Instructions to follow — Copy out exactly the lines below that run from the one holding "4. Does dropping" to the one holding "6. Operands of", keeping both of those lines and no others.

*** Input material ***

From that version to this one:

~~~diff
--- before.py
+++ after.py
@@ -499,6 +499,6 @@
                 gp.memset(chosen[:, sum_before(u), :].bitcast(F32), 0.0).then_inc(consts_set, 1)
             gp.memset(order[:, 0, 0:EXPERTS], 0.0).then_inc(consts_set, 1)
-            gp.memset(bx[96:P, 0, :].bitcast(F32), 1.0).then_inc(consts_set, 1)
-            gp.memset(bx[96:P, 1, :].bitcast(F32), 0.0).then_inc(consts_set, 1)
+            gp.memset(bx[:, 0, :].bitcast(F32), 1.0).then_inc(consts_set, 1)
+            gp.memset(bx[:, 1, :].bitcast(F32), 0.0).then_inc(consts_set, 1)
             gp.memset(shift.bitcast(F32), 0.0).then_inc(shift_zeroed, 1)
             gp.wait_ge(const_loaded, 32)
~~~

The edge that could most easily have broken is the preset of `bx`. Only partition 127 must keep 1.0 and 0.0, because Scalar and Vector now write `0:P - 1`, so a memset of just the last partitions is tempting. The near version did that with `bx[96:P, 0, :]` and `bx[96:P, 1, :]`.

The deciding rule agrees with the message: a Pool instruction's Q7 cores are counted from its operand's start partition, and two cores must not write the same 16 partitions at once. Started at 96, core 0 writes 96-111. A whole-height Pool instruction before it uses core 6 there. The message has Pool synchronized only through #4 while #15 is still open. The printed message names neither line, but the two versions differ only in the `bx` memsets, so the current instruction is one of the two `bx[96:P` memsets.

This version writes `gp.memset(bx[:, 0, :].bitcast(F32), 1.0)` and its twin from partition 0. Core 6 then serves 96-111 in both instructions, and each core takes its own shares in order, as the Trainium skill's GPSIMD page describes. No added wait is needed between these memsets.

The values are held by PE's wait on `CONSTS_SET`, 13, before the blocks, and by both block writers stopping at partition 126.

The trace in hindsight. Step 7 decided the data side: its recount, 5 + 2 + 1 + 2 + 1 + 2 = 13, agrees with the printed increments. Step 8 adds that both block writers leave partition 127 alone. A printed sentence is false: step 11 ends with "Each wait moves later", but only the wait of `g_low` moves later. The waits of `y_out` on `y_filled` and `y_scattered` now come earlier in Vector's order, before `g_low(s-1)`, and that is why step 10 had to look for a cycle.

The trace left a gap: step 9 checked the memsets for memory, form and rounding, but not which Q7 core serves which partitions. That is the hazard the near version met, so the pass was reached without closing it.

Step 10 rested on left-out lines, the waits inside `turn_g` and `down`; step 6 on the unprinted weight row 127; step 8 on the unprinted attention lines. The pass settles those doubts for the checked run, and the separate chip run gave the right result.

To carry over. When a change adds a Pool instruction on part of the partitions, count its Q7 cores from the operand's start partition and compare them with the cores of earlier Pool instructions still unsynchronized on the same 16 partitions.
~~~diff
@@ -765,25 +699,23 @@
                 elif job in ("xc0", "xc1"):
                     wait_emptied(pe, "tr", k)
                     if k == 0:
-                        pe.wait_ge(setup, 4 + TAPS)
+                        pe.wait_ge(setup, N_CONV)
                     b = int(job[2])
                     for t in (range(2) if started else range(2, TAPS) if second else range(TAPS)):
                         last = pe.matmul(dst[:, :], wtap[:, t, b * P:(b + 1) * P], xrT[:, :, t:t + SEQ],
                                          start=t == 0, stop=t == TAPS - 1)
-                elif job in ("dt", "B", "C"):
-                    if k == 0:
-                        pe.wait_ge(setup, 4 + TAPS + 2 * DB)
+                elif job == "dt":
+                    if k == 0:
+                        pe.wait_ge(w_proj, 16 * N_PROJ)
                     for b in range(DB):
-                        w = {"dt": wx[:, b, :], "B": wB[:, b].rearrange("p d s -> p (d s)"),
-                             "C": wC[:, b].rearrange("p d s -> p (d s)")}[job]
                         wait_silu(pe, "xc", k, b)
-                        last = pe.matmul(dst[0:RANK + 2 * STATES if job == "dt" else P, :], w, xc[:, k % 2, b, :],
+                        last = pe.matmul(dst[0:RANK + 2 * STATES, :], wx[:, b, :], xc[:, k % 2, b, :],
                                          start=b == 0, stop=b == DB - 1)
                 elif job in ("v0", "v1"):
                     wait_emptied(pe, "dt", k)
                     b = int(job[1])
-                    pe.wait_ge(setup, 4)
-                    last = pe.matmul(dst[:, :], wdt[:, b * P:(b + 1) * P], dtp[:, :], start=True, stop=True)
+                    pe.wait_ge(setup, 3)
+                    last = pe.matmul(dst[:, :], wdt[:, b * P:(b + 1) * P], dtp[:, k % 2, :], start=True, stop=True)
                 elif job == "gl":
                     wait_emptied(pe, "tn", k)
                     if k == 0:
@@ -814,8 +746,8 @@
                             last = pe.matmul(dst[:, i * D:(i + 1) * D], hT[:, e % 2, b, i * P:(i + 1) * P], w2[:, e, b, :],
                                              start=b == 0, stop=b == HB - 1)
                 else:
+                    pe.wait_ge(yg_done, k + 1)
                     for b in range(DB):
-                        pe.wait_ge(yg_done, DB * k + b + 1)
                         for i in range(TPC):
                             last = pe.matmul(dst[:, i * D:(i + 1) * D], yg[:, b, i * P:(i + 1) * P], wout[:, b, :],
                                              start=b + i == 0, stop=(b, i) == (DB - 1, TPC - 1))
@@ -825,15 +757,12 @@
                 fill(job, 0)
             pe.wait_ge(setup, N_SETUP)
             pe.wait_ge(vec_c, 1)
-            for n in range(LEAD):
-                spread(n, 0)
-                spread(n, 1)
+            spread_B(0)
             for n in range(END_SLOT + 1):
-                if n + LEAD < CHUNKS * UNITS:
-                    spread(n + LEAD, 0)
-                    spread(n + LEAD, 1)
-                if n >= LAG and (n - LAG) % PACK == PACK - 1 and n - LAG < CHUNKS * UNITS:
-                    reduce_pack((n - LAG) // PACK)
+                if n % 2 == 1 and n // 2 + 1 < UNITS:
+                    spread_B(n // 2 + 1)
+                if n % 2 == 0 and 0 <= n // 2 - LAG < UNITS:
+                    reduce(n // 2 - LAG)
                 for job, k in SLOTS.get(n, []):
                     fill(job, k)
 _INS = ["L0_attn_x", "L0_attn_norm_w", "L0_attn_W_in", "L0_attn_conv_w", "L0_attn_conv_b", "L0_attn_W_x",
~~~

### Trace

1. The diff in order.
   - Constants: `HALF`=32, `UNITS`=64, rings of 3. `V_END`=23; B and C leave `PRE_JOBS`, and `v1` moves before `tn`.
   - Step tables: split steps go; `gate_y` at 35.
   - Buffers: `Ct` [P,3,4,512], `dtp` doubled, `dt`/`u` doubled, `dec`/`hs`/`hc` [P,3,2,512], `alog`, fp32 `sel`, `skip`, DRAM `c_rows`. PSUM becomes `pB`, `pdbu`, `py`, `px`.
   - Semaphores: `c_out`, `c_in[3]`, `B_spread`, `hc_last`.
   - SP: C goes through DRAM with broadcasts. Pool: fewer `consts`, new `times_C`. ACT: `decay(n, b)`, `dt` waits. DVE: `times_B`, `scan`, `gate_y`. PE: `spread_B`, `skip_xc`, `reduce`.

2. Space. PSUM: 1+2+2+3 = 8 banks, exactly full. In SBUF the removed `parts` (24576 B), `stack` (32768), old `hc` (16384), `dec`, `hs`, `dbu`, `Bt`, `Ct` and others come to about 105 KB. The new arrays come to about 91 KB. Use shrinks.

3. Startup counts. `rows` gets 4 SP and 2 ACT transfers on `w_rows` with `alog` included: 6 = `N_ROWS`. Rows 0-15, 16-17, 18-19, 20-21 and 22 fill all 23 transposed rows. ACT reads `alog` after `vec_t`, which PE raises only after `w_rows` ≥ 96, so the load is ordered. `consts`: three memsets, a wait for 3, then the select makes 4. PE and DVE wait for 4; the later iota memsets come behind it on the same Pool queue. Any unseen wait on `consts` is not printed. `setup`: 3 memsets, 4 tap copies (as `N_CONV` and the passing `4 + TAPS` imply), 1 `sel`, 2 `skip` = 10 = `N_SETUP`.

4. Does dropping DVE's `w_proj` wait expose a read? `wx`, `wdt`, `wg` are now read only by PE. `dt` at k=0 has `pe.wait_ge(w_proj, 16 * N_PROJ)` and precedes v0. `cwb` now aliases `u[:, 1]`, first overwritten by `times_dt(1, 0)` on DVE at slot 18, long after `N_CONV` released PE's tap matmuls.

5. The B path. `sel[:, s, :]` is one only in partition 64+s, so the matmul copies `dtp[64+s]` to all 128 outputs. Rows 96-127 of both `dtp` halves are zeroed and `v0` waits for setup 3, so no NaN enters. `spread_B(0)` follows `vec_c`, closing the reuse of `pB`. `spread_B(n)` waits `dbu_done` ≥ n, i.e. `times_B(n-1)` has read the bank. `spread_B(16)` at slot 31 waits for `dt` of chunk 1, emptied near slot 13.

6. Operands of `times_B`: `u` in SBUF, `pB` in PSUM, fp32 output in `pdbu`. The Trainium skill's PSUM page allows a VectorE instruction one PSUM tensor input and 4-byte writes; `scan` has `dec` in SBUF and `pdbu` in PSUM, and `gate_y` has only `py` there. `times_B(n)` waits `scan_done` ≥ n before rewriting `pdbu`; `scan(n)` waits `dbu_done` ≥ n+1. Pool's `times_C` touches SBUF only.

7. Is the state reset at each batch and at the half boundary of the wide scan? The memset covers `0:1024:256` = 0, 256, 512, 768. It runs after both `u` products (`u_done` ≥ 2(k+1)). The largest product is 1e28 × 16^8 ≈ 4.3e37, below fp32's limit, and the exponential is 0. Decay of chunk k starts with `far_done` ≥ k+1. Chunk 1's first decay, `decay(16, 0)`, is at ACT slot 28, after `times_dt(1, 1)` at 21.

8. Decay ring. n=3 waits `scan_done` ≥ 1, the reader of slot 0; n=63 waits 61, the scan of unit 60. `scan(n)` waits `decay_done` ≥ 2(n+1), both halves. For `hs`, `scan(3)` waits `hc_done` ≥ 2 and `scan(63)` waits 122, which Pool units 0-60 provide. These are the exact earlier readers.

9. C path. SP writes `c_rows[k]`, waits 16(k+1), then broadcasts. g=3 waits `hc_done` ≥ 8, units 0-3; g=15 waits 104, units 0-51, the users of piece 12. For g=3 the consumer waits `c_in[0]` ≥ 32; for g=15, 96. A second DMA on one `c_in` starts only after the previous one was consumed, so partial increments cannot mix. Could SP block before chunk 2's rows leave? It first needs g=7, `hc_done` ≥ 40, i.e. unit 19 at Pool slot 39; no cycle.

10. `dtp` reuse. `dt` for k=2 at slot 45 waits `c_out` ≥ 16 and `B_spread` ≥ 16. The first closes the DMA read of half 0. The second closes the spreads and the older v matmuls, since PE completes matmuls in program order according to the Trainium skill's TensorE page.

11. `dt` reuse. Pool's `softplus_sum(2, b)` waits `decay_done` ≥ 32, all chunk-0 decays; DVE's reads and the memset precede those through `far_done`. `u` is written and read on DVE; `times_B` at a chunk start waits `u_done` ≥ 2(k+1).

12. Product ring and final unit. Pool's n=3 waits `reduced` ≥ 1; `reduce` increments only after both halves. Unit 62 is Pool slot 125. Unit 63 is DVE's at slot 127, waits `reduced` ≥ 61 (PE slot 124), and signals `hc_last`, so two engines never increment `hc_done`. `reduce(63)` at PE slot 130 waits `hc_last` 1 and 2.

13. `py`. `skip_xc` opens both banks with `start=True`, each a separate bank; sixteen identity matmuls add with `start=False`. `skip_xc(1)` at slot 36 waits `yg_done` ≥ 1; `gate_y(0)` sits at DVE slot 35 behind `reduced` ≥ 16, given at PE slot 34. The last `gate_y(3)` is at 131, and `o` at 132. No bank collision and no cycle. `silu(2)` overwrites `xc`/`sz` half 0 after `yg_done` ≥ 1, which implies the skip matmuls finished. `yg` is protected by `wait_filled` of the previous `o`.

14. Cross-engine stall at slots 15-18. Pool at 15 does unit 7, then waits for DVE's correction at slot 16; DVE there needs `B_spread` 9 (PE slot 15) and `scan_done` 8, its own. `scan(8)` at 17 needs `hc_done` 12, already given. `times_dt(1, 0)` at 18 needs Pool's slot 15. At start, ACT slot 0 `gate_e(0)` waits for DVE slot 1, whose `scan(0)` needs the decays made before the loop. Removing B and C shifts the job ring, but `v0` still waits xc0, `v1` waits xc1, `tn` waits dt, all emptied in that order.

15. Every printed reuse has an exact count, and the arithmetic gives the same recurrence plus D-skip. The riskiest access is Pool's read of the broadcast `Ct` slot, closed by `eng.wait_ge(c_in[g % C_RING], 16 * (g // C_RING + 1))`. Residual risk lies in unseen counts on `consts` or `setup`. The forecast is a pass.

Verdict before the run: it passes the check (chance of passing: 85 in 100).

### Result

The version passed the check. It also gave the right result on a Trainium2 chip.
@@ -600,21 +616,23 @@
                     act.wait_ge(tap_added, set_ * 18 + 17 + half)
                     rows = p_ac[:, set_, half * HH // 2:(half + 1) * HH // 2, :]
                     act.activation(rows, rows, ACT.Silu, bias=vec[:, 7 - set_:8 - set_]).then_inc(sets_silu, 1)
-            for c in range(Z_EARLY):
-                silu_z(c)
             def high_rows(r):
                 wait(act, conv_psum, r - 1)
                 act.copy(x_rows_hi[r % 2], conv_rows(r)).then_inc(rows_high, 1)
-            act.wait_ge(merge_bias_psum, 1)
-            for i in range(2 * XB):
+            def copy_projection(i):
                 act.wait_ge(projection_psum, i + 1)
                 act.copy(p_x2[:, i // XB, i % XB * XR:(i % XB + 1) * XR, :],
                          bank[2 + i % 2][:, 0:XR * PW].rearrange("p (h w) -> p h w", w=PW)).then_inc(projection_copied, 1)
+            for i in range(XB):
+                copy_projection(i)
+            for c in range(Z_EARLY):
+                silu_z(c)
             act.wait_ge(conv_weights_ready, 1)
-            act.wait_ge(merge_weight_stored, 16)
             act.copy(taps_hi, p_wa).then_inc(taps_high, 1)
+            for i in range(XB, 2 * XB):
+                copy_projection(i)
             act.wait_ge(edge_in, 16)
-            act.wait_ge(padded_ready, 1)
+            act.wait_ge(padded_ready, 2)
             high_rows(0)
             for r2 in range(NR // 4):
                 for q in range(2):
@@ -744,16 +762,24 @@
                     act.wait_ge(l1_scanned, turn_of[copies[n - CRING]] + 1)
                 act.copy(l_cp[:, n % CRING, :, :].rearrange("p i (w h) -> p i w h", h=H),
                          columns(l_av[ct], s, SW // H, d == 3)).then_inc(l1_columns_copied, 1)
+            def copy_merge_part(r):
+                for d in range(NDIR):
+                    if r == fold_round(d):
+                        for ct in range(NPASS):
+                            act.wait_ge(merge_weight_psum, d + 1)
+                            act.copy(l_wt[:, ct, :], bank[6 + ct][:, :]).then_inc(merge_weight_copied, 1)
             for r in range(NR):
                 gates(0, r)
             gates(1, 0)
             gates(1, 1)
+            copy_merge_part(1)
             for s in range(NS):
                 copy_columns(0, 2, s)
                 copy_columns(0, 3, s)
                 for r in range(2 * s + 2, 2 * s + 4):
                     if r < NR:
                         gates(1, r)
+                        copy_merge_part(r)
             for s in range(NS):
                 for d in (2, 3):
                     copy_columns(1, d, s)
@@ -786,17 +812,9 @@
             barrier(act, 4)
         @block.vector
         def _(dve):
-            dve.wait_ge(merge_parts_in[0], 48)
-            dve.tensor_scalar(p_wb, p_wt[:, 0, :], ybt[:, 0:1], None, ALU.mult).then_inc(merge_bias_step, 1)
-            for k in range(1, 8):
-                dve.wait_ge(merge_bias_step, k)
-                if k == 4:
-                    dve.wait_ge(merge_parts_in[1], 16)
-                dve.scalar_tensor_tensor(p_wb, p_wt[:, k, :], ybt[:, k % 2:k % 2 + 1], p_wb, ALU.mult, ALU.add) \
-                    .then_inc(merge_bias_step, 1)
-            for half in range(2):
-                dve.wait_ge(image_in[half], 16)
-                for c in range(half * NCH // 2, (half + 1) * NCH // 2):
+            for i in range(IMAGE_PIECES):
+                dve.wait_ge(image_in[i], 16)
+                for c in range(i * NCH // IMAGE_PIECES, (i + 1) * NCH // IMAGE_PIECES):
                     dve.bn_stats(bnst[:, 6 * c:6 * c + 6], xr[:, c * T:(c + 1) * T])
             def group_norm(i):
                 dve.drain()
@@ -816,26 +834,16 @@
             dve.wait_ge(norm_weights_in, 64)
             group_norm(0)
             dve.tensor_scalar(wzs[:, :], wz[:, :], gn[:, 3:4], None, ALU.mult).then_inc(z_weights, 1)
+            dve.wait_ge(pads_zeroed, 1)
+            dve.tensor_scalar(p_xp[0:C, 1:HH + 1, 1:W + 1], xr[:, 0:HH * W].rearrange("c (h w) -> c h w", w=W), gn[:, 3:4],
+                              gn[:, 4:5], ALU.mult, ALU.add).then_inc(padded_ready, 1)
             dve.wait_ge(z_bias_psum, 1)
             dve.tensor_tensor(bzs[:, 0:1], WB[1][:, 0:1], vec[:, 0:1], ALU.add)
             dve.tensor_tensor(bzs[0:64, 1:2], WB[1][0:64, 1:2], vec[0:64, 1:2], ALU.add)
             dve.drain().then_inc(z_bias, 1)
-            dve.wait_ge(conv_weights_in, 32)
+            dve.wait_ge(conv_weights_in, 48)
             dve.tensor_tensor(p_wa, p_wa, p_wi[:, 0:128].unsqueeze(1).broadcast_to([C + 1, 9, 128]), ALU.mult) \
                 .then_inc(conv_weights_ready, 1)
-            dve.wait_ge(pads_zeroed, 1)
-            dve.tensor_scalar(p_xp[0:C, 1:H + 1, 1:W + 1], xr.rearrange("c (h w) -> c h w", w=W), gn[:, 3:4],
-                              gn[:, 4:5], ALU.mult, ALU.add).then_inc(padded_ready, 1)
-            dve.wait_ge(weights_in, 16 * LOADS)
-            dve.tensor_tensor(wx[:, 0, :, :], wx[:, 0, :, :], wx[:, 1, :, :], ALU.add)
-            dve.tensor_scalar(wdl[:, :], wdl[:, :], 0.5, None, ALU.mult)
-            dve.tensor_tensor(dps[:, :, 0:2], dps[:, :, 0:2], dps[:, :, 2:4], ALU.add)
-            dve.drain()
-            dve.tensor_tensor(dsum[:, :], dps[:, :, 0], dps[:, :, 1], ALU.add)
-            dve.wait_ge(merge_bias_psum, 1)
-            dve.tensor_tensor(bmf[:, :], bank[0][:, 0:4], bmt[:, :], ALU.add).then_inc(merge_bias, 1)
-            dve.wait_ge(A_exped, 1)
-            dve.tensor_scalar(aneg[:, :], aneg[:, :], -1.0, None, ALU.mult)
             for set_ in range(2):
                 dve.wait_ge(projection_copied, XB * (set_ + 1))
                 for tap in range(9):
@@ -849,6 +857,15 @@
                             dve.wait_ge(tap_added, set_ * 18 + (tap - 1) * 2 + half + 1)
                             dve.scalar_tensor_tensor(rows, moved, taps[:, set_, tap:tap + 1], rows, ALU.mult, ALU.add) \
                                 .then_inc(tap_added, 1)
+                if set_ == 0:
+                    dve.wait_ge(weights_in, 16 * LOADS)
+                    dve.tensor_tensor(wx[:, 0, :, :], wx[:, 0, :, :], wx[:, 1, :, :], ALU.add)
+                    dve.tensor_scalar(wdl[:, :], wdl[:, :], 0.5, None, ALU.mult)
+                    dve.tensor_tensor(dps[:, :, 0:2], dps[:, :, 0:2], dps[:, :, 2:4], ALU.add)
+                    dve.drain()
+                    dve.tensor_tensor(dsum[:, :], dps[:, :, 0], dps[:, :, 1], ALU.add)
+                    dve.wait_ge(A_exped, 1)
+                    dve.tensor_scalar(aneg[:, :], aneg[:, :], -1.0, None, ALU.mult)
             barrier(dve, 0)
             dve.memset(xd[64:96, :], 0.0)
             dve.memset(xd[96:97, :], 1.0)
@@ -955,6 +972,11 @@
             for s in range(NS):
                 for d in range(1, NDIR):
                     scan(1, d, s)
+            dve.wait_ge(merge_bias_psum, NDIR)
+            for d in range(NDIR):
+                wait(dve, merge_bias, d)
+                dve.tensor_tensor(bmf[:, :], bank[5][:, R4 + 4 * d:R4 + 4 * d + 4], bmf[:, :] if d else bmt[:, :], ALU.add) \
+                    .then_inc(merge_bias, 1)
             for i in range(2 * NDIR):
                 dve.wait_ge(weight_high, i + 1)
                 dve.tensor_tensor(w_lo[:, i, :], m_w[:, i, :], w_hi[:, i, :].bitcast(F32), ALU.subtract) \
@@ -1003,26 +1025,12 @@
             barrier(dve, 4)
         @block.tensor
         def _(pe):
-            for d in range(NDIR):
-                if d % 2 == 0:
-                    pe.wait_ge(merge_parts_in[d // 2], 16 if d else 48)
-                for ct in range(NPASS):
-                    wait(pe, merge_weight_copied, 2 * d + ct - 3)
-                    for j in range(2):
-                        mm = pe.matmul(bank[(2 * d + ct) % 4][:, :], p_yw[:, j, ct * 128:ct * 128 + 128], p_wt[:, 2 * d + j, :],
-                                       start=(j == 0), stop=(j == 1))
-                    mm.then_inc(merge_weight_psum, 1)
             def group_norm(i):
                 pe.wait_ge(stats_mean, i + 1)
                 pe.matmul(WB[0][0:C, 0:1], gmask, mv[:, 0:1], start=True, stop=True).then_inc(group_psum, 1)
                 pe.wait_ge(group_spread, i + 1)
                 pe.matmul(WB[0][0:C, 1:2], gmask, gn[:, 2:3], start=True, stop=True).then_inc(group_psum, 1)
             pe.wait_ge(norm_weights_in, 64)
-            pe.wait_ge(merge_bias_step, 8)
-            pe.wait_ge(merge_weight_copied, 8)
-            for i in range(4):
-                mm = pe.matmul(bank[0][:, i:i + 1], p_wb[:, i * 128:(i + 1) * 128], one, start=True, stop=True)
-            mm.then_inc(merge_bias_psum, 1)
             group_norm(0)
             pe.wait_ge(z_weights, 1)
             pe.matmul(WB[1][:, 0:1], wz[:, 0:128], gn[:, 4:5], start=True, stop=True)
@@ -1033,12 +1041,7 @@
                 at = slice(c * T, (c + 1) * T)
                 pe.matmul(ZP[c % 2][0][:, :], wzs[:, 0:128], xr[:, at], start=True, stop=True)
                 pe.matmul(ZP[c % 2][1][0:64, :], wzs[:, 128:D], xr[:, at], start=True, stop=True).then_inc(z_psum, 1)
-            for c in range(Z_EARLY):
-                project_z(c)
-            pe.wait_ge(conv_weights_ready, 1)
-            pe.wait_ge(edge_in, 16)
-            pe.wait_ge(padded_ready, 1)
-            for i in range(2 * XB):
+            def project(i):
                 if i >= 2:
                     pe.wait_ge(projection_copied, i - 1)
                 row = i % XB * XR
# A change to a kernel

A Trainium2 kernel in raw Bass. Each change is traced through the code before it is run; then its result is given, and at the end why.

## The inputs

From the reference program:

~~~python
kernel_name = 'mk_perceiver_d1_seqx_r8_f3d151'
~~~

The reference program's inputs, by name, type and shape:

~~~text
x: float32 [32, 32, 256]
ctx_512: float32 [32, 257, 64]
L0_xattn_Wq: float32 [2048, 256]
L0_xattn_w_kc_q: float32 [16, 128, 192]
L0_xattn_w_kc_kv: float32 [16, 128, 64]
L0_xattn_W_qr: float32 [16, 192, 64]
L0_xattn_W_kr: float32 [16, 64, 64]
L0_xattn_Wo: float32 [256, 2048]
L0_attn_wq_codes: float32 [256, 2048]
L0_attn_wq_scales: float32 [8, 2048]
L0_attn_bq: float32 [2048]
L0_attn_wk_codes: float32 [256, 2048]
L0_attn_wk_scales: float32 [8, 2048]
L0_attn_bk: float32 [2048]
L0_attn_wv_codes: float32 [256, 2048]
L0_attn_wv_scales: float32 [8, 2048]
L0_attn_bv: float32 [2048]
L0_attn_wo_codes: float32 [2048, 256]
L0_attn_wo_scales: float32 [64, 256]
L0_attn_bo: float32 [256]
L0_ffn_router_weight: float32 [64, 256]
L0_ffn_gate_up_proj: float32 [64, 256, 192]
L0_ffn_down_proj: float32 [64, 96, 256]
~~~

*** End of Input material ***

Task output —
4. Does dropping DVE's `w_proj` wait expose a read? `wx`, `wdt`, `wg` are now read only by PE. `dt` at k=0 has `pe.wait_ge(w_proj, 16 * N_PROJ)` and precedes v0. `cwb` now aliases `u[:, 1]`, first overwritten by `times_dt(1, 0)` on DVE at slot 18, long after `N_CONV` released PE's tap matmuls.

5. The B path. `sel[:, s, :]` is one only in partition 64+s, so the matmul copies `dtp[64+s]` to all 128 outputs. Rows 96-127 of both `dtp` halves are zeroed and `v0` waits for setup 3, so no NaN enters. `spread_B(0)` follows `vec_c`, closing the reuse of `pB`. `spread_B(n)` waits `dbu_done` ≥ n, i.e. `times_B(n-1)` has read the bank. `spread_B(16)` at slot 31 waits for `dt` of chunk 1, emptied near slot 13.

6. Operands of `times_B`: `u` in SBUF, `pB` in PSUM, fp32 output in `pdbu`. The Trainium skill's PSUM page allows a VectorE instruction one PSUM tensor input and 4-byte writes; `scan` has `dec` in SBUF and `pdbu` in PSUM, and `gate_y` has only `py` there. `times_B(n)` waits `scan_done` ≥ n before rewriting `pdbu`; `scan(n)` waits `dbu_done` ≥ n+1. Pool's `times_C` touches SBUF only.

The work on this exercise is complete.